■ The problem:
Within the listing below, please copy exactly the lines between the line holding "a DVE subtract" and the line holding "- The PV half", inclusive.
** Opening Data shown block **
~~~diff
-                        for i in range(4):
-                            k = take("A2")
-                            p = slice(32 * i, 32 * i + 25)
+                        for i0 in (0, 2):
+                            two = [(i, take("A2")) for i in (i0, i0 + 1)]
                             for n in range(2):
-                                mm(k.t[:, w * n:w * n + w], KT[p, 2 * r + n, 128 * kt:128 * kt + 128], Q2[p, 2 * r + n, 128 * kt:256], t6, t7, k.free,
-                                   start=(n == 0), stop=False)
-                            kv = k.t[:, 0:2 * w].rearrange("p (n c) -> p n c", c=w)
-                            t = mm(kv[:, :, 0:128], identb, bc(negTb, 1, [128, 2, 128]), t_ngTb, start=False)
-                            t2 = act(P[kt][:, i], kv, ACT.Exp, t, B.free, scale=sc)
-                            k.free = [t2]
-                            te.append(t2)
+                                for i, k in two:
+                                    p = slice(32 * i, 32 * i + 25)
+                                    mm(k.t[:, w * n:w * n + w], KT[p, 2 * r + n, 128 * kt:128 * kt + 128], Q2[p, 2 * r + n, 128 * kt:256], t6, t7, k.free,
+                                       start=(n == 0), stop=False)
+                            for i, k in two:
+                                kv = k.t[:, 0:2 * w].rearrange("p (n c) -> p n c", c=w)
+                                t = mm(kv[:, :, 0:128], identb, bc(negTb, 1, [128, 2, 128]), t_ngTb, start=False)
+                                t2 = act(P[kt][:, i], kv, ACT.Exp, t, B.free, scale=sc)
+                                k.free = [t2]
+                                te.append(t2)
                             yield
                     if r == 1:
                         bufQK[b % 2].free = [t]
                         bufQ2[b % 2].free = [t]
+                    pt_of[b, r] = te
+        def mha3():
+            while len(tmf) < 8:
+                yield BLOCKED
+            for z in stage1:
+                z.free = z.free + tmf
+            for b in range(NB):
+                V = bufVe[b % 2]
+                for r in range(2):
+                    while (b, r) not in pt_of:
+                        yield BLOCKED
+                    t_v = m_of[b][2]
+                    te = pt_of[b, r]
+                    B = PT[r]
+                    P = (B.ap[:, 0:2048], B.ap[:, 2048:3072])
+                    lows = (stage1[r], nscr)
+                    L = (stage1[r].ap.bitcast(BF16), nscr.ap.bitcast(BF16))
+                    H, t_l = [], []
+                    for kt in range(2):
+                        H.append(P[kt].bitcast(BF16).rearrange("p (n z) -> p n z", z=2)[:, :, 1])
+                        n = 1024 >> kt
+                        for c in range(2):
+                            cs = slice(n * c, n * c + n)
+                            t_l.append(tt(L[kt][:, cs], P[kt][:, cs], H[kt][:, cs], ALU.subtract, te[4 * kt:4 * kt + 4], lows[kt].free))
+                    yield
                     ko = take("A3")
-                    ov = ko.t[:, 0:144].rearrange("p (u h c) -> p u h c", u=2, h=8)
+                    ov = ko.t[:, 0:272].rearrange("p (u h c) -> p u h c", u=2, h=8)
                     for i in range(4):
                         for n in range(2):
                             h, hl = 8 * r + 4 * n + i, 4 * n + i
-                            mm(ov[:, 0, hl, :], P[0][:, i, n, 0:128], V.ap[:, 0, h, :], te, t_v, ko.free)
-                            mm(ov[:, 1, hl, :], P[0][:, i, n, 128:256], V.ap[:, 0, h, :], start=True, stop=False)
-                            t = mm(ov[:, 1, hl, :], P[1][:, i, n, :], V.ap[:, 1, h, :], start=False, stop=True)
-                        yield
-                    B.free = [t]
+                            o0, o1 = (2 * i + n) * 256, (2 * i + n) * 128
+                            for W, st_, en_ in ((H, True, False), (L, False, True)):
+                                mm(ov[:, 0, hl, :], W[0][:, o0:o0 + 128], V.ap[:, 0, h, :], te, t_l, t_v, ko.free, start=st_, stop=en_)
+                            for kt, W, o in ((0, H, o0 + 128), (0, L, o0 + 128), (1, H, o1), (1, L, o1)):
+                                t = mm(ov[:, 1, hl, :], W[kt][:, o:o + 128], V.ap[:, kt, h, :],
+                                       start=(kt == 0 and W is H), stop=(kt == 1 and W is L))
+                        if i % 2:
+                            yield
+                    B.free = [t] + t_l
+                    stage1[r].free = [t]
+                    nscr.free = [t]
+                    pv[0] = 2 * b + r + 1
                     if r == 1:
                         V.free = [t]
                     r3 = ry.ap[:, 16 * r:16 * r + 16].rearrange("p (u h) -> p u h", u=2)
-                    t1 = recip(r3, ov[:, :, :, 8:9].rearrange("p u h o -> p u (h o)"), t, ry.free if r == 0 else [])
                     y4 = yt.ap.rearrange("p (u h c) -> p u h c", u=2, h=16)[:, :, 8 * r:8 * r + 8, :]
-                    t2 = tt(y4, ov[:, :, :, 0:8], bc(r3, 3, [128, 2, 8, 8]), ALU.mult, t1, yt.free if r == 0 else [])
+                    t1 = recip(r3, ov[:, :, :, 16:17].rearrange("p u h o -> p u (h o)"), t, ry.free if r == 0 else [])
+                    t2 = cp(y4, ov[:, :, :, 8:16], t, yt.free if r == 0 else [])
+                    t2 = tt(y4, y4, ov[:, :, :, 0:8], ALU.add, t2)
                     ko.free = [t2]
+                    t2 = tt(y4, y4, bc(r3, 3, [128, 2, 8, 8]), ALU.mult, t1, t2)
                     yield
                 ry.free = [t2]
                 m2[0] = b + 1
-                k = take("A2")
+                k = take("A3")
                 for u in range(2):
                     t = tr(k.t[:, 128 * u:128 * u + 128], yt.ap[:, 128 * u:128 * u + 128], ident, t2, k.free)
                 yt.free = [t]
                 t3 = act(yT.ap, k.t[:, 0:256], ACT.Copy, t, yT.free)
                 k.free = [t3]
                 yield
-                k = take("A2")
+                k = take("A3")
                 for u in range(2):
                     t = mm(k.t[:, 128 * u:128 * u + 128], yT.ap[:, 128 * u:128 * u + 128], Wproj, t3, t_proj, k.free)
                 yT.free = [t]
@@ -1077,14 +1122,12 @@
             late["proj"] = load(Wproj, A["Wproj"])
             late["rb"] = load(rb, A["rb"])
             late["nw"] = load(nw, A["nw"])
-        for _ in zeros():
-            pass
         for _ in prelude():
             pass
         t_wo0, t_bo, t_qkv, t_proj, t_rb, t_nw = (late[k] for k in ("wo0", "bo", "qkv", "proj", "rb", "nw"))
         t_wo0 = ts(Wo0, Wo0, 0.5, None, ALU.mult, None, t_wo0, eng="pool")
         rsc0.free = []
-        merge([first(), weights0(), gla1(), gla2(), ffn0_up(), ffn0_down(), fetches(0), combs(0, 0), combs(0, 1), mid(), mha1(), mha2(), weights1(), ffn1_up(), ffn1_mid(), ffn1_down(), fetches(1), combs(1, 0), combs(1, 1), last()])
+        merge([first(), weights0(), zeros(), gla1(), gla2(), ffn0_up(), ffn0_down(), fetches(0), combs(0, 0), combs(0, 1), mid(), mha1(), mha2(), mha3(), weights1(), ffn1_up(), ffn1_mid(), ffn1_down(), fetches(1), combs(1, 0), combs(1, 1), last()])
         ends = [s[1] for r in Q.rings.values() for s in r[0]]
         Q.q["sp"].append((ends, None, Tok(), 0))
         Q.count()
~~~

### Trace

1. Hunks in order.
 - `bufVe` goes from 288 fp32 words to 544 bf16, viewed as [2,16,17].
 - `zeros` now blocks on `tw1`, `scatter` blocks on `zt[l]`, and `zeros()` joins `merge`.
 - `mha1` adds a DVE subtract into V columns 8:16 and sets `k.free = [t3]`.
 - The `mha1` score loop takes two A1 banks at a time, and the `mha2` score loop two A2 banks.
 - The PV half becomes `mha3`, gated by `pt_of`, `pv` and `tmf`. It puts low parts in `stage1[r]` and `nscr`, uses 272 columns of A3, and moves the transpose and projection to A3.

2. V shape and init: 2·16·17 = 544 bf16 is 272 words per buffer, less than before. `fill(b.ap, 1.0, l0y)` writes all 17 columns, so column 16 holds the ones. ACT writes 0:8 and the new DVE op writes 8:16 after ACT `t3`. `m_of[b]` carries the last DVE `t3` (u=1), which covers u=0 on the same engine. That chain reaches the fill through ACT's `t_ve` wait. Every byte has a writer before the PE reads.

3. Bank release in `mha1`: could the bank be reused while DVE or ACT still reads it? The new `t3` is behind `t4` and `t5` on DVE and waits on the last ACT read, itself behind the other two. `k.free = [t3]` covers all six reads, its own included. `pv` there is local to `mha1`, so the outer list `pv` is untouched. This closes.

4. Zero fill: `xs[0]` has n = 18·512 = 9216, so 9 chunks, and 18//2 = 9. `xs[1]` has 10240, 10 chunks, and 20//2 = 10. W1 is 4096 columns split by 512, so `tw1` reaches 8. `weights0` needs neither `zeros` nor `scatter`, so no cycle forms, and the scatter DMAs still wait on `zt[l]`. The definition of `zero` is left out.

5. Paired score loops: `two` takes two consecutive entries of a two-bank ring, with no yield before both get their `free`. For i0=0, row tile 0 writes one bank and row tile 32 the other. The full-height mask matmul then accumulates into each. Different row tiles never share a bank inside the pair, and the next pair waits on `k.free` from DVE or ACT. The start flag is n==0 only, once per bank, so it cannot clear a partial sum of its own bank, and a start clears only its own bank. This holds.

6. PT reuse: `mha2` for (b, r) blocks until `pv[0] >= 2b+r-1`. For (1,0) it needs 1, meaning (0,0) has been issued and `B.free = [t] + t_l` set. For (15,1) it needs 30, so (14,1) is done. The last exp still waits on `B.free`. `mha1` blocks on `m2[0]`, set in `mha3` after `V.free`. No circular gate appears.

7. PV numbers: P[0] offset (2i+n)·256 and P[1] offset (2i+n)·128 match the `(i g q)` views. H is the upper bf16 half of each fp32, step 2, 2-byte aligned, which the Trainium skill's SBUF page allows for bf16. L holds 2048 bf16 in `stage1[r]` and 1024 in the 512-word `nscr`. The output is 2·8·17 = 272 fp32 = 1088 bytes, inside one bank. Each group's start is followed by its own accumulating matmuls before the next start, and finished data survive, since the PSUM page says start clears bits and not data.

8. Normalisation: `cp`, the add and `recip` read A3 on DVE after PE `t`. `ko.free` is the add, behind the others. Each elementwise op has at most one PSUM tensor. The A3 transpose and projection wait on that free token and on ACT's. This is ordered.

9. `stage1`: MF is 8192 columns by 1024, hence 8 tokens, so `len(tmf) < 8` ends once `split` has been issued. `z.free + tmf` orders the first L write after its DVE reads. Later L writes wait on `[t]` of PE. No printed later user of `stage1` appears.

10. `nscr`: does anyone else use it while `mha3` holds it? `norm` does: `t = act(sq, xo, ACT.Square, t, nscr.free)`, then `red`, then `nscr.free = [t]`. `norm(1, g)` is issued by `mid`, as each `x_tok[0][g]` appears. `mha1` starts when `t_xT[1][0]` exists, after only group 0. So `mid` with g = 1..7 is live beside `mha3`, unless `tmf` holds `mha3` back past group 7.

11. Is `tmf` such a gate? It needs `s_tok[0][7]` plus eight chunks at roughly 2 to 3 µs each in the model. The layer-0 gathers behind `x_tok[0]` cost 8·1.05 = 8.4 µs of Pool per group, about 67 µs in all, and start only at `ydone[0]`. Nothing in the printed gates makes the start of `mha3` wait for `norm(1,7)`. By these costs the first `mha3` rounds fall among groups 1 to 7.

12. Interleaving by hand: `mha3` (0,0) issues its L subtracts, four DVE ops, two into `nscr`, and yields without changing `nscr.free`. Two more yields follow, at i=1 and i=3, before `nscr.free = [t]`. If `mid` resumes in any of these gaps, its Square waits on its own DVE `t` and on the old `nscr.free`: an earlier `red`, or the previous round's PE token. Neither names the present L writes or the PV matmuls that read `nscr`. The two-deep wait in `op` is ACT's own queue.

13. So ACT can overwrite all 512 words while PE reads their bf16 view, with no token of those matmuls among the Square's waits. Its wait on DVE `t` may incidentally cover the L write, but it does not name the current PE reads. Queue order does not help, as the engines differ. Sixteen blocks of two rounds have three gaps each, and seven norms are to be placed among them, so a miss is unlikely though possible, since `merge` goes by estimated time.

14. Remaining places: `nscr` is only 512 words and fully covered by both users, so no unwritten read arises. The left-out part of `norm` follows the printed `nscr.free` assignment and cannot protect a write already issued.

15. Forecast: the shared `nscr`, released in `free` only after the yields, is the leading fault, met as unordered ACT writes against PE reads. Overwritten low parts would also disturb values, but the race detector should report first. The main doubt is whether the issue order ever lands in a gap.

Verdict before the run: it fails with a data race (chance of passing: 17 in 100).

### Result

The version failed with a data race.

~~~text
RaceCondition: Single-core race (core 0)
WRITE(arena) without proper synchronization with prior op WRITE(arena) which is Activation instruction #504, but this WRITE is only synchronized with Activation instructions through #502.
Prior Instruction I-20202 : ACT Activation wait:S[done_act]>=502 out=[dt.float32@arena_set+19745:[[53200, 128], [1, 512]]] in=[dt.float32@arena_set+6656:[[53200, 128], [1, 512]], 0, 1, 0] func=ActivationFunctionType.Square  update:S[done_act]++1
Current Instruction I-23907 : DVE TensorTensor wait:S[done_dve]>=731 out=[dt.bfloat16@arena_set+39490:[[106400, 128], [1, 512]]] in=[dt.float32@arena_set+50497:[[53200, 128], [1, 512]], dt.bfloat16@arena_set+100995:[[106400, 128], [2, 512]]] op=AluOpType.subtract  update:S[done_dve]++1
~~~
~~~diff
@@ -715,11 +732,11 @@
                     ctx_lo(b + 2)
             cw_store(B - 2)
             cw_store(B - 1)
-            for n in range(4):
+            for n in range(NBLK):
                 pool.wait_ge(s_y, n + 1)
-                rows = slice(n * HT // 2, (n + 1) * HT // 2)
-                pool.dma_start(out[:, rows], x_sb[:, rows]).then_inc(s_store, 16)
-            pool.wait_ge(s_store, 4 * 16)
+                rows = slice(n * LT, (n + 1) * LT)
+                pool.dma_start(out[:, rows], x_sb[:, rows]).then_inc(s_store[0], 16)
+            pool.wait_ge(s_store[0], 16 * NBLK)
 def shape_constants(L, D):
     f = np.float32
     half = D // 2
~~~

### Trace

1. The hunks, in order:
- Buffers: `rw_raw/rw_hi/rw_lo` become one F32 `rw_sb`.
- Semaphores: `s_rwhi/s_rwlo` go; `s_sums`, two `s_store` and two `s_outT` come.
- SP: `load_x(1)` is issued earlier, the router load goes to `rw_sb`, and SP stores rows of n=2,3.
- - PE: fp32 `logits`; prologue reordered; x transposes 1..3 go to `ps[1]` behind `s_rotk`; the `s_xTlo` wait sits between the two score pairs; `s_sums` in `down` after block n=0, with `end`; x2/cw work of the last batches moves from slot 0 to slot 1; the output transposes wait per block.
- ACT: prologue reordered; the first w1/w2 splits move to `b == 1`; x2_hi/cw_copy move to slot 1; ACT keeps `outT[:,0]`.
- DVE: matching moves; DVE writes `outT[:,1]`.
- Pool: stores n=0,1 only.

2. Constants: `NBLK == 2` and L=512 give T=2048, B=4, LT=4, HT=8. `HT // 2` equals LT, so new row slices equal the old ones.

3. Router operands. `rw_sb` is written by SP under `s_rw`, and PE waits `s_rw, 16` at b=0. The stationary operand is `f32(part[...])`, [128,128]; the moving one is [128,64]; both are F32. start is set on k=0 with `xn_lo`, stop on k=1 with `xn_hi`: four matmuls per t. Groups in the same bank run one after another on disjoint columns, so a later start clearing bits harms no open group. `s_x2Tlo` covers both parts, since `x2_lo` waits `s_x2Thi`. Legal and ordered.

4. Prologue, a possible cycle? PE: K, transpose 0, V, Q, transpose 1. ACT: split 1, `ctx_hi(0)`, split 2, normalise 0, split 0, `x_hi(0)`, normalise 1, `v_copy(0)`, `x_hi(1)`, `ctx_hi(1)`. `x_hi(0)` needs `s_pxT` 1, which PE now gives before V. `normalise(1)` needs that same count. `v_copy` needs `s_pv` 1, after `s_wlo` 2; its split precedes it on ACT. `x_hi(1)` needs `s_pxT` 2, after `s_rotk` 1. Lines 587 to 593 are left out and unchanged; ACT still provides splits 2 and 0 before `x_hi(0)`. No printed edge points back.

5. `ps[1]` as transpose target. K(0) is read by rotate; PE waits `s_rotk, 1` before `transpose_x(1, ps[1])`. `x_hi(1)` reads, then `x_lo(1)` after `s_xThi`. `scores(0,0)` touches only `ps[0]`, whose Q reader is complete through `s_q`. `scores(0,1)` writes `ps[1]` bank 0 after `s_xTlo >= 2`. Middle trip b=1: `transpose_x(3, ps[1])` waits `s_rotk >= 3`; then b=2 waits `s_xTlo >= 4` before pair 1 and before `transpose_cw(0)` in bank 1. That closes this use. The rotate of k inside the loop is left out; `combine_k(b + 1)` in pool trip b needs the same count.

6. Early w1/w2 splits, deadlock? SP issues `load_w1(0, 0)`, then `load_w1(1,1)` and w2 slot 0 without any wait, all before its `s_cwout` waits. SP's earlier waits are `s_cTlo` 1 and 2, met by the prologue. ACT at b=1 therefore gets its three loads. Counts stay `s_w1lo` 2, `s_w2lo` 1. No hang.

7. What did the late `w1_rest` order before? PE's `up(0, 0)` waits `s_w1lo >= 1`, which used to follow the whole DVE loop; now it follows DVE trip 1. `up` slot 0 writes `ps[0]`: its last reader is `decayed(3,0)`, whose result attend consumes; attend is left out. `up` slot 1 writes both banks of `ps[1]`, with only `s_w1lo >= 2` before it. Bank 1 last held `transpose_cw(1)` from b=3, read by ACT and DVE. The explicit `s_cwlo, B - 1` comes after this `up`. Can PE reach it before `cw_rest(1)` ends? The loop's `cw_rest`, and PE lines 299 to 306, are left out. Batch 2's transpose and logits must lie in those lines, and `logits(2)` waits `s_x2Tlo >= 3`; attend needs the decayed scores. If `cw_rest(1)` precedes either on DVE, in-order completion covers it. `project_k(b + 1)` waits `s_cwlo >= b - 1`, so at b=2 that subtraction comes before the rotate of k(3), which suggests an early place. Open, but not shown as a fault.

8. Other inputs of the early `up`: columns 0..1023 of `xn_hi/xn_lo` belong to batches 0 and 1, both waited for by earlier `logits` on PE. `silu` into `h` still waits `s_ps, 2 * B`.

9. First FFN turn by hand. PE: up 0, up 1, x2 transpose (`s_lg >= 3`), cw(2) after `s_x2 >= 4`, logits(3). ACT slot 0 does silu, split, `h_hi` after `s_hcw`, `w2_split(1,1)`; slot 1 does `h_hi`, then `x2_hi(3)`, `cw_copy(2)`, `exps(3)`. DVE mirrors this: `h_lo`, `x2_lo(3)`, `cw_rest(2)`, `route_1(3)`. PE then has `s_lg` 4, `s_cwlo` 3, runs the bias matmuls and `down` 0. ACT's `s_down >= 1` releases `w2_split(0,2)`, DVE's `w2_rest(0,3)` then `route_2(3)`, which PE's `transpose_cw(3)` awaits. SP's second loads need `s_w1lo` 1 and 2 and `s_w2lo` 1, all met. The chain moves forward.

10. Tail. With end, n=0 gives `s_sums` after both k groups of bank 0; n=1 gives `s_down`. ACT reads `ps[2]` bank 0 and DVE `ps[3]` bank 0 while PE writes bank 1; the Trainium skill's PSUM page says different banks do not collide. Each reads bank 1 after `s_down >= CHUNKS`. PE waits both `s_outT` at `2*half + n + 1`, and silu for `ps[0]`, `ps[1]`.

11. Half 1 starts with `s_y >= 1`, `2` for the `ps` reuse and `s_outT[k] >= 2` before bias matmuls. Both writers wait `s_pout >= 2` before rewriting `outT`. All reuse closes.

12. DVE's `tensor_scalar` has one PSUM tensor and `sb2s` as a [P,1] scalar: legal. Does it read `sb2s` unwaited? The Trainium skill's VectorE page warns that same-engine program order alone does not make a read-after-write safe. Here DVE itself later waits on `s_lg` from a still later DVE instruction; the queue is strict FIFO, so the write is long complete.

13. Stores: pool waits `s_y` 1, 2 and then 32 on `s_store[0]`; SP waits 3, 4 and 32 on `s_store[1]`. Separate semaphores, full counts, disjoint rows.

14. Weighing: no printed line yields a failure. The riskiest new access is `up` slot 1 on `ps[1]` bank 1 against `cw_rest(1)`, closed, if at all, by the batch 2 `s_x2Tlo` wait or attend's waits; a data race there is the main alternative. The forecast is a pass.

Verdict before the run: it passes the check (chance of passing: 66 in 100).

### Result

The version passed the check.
** Closing Data shown block **
■ Result of the task:
 - `mha1` adds a DVE subtract into V columns 8:16 and sets `k.free = [t3]`.
 - The `mha1` score loop takes two A1 banks at a time, and the `mha2` score loop two A2 banks.
 - The PV half becomes `mha3`, gated by `pt_of`, `pv` and `tmf`. It puts low parts in `stage1[r]` and `nscr`, uses 272 columns of A3, and moves the transpose and projection to A3.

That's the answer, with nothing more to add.